If you try and hit your finger with a hammer, your subsequent behavior is undefined. Please do not do that.
Where in the standard does it say your first example in undefined?
Since I don't have a copy of the C standard handy, I'll reference this which covers the relevant sections of C++03, C++11, C99, and C11: http://stackoverflow.com/a/7005988/953531 . Quoting the C99 version bellow (§6.5 ¶7):

  An object shall have its stored value accessed only by an lvalue expression that has one of the following types 73) or 88):

  * a type compatible with the effective type of the object,
  * a qualified version of a type compatible with the effective type of the object,
  * a type that is the signed or unsigned type corresponding to the effective type of the object,
  * a type that is the signed or unsigned type corresponding to a qualified version of the effective type of the object,
  * an aggregate or union type that includes one of the aforementioned types among its members (including, recursively, a member of a subaggregate or contained union), or
  * a character type.

  73) or 88) The intent of this list is to specify those circumstances in which an object may or may not be aliased.
Bullet 6 is what allows the second sample to have defined behavior. For the first sample, unless I'm seriously mistaken, int32_t isn't considered "a type compatible with" int64_t. Bullet 2 talks of "qualified" versions of types - I believe this is referencing const/volatile qualified types. Bullet 3 apparently allows you to type pun (unsigned int) to (signed int) or vicea versa? Which is an interesting bit of new trivia to me. Bullet 4 is much of the same, bullet 5 requires a nonexistant union, and bullet 6 requests a character type.
Okay, good point - so it's the deferencing step that evokes the clause your mentioned. Apparently, what I learned today, is the cast is fully legal even though it could produce an invalid pointer.

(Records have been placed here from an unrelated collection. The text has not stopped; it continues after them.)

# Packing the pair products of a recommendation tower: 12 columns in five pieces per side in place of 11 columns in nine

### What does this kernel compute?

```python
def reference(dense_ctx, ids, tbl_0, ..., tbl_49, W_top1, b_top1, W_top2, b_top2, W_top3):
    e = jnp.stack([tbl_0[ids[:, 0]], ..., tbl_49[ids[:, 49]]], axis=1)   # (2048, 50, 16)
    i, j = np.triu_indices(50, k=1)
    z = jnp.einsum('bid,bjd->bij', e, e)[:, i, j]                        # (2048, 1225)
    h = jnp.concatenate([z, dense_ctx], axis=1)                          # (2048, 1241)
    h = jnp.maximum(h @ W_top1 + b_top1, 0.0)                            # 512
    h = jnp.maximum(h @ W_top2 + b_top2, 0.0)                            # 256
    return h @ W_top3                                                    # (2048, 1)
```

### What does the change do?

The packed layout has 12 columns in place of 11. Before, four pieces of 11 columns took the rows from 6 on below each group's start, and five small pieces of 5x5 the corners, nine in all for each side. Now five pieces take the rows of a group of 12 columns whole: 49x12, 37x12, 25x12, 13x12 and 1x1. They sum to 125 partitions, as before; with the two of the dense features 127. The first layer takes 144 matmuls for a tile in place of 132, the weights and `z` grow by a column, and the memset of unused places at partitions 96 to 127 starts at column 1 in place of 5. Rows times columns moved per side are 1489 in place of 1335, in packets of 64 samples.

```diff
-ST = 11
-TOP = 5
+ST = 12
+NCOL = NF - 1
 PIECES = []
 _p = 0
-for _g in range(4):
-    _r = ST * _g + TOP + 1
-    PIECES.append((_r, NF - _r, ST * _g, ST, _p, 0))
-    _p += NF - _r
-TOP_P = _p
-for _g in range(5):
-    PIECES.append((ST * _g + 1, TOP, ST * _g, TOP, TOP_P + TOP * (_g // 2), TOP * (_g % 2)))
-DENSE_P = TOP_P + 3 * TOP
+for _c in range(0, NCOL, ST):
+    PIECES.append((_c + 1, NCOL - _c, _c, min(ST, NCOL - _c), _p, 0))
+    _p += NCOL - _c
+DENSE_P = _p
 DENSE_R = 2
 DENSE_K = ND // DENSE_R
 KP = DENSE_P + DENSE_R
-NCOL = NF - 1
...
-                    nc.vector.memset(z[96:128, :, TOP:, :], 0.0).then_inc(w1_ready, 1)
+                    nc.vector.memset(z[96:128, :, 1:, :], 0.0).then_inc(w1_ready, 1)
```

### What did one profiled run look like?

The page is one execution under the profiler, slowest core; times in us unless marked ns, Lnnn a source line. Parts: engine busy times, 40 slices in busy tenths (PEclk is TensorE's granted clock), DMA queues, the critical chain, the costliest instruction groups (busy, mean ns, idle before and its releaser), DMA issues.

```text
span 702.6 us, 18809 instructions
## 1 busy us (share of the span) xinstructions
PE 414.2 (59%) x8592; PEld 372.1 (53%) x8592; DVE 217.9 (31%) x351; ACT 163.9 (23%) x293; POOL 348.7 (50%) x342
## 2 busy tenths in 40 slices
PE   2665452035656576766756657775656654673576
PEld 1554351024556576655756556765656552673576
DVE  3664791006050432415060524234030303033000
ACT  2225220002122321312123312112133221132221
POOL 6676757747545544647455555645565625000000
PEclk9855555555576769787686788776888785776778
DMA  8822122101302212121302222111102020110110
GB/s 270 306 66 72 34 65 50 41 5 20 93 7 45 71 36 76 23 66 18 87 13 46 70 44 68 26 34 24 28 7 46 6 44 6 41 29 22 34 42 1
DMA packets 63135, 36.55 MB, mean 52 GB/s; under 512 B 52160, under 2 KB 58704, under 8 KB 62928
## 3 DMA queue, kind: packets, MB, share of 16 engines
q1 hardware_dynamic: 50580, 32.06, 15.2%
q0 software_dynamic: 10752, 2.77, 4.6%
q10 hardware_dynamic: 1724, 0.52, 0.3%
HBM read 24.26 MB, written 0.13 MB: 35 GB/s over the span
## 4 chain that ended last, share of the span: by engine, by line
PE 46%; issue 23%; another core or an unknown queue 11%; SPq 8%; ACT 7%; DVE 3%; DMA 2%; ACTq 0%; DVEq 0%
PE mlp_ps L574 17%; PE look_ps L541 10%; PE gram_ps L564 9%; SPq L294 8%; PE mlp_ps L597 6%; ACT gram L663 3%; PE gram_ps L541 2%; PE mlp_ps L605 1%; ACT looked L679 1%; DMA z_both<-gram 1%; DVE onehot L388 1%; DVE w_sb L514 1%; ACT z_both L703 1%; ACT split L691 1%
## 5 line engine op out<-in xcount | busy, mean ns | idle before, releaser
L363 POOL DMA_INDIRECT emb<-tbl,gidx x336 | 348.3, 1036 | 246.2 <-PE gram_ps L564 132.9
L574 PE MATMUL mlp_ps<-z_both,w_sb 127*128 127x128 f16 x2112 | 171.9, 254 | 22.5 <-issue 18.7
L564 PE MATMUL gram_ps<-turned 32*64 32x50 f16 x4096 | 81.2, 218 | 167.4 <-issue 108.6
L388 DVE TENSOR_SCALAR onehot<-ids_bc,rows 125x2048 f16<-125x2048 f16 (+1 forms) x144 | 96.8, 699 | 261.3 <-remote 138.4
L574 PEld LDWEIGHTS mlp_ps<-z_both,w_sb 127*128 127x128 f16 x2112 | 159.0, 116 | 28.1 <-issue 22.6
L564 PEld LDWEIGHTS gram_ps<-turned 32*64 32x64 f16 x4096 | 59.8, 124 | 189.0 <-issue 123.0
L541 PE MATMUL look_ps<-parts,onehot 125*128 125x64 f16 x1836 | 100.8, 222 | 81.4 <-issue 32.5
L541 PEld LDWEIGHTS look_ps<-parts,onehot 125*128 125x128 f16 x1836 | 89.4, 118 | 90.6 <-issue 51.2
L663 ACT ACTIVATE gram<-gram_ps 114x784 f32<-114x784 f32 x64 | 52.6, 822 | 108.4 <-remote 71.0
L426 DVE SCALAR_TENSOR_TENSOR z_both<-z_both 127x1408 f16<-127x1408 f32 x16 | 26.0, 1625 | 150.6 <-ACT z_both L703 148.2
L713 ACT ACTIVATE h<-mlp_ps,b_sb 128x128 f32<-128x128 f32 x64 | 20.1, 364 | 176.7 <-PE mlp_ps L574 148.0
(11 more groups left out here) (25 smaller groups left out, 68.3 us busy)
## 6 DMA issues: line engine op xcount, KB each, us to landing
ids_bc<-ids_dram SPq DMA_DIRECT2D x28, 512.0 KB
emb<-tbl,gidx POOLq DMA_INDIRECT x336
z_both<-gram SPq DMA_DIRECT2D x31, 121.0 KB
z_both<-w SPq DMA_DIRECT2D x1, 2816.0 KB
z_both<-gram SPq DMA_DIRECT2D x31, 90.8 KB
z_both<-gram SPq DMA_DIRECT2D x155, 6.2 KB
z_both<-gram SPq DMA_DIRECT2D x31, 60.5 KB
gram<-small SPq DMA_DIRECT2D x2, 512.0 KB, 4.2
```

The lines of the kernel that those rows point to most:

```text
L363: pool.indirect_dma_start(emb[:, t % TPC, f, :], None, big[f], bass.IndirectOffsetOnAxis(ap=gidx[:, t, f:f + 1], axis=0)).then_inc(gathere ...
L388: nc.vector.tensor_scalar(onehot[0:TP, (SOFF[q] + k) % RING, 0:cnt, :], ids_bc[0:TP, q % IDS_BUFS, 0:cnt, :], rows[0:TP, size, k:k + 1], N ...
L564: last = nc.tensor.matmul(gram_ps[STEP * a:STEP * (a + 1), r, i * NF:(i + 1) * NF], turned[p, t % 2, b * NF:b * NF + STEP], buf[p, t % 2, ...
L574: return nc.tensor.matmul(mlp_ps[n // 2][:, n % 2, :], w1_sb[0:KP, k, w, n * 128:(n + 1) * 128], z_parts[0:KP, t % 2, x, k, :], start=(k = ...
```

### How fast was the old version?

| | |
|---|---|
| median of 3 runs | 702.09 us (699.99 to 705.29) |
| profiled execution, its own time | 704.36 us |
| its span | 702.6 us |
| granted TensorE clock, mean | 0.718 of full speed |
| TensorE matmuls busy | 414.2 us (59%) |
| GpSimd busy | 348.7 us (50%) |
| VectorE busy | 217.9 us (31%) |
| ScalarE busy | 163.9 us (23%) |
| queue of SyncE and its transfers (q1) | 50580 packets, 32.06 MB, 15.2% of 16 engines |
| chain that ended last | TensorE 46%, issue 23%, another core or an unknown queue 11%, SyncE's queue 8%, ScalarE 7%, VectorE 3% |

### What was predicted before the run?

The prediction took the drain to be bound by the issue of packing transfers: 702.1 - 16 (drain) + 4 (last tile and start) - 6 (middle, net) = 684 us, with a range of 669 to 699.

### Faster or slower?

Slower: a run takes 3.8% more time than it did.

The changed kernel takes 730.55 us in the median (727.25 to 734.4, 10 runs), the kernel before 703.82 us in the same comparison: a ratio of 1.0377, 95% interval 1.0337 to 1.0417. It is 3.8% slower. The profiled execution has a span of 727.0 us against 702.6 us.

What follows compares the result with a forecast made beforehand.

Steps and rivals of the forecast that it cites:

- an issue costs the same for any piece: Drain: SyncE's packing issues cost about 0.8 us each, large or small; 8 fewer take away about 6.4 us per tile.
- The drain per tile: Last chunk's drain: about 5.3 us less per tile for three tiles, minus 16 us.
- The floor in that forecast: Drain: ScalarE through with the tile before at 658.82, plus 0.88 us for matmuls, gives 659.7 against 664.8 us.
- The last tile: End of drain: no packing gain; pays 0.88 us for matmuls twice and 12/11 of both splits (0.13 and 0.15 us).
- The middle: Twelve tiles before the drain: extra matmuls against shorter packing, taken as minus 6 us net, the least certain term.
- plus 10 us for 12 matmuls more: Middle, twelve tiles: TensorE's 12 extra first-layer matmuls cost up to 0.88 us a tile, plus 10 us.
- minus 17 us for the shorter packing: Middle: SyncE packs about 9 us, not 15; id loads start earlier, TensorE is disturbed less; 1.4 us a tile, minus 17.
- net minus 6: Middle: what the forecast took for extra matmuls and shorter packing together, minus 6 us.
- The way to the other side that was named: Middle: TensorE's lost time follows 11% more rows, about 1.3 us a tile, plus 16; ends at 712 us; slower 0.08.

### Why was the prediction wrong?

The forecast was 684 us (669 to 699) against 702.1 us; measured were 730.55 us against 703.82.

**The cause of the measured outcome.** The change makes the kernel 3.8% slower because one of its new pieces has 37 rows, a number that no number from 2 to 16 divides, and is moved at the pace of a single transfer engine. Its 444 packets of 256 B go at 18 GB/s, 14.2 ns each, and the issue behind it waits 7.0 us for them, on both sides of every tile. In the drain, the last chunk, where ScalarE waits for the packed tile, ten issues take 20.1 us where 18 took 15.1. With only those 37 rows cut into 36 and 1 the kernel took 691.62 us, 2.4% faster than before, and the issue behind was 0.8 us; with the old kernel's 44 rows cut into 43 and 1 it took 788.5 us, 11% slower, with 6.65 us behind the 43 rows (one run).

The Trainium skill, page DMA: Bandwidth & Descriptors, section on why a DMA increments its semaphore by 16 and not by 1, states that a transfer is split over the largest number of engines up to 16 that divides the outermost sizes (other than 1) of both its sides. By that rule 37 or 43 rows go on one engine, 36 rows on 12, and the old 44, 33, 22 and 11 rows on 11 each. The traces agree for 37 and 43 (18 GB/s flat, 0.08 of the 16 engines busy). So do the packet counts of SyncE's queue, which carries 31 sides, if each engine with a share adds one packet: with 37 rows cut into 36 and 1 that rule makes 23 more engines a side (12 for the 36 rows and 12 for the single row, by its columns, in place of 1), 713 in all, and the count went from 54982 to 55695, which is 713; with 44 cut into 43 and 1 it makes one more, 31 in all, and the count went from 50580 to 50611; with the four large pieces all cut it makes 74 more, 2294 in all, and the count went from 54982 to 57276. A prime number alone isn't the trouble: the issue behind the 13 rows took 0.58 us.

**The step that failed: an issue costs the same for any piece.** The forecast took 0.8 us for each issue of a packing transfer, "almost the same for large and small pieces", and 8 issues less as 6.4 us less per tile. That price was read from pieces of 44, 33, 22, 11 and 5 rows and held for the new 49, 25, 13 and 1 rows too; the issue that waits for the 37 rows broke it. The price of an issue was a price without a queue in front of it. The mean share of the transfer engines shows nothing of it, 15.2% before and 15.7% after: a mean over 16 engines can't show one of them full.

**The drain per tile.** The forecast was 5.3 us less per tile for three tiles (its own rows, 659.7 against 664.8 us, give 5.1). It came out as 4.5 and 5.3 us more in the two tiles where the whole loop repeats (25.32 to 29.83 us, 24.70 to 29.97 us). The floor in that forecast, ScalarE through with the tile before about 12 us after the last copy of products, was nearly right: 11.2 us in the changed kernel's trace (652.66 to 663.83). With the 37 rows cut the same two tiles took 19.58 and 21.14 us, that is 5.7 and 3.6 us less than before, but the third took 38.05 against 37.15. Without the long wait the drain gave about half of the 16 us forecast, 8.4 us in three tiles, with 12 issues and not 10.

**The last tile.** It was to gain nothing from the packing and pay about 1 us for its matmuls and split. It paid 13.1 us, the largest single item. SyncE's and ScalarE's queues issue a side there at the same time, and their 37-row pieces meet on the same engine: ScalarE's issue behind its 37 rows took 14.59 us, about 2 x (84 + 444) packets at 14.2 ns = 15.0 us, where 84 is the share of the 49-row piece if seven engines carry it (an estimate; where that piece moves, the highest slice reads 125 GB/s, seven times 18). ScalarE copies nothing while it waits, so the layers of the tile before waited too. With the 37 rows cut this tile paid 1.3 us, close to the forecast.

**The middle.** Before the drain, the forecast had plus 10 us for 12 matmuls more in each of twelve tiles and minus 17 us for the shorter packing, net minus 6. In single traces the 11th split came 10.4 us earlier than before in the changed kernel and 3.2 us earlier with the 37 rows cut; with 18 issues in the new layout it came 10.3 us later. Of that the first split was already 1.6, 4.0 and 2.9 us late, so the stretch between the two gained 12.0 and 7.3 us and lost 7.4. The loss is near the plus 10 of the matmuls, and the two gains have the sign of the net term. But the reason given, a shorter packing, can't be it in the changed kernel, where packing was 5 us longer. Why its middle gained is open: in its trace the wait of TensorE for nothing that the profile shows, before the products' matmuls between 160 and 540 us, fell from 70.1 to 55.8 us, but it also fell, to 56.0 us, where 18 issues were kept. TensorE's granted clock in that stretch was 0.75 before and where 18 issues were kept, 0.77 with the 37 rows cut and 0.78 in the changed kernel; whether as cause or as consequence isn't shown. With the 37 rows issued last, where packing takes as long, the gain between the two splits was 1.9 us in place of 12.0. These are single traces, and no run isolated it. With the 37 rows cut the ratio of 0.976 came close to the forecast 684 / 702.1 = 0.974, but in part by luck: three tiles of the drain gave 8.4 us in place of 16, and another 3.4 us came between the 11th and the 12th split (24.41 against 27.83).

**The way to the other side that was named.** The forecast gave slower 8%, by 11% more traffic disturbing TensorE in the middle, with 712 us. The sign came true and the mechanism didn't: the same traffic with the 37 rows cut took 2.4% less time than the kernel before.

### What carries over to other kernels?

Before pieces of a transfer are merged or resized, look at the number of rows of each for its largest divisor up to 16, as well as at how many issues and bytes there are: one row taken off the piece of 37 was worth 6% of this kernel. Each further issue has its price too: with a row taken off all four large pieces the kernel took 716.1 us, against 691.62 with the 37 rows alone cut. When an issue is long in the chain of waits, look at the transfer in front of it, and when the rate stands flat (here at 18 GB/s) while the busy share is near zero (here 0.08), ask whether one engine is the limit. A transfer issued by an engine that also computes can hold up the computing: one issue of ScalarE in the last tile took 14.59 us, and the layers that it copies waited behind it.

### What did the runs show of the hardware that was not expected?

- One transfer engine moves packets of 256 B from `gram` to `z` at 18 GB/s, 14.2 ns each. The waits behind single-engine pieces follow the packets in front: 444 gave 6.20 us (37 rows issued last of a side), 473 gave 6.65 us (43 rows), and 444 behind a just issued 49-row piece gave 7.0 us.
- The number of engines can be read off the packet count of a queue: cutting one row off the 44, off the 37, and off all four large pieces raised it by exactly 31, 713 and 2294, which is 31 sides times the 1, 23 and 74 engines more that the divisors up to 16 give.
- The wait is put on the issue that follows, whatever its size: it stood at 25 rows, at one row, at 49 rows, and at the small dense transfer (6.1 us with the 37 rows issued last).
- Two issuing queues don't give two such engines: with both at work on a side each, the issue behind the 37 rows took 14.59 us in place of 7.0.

I still wonder if my snippet counts as undefined behavior, since it does dereference an "unknown" void pointer, which may have come from an incompatible object type.

BTW, the latest C1X draft is only at http://www.open-std.org/jtc1/sc22/wg14/www/docs/n1570.pdf

> I still wonder if my snippet counts as undefined behavior, since it does dereference an "unknown" void pointer, which may have come from an incompatible object type.

It counts as potentially undefined behavior - depends on what you pass in. NULL? UB. Pointer-to-uint64_t? UB. Pointer-to-uint32_t? Perfectly defined behavior! ...well, assuming we use ip[0] = 123; instead of ptr[0] = 123;, which won't compile as I've just noticed.

That said, there are some ways to construct pointers which are in and of themselves undefined behavior for merely constructing the pointer:

http://stackoverflow.com/questions/23683029/is-gccs-option-o...

More samples:

  int a[] = { 1, 2, 3 };
  int* b = a+0; // Perfectly defined/legal/normal
  int* c = a+3; // Perfectly defined/legal/normal, just don't deference it (as it points past the end of the array)
  int* d = a+4; // Undefined behavior.  HAIL SATAN!
  int* e = a-1; // Undefined behavior.  Also apparently potentially caused optimization induced breakage in practice.  HAIL GCC!
Casting pointers is well defined. What is undefined behavior is to dereference a pointer whose type does not match the pointed-to object.
That's not correct in general; casting pointers is possibly undefined. However, it does seem a made a mistake trying to use void * as an example.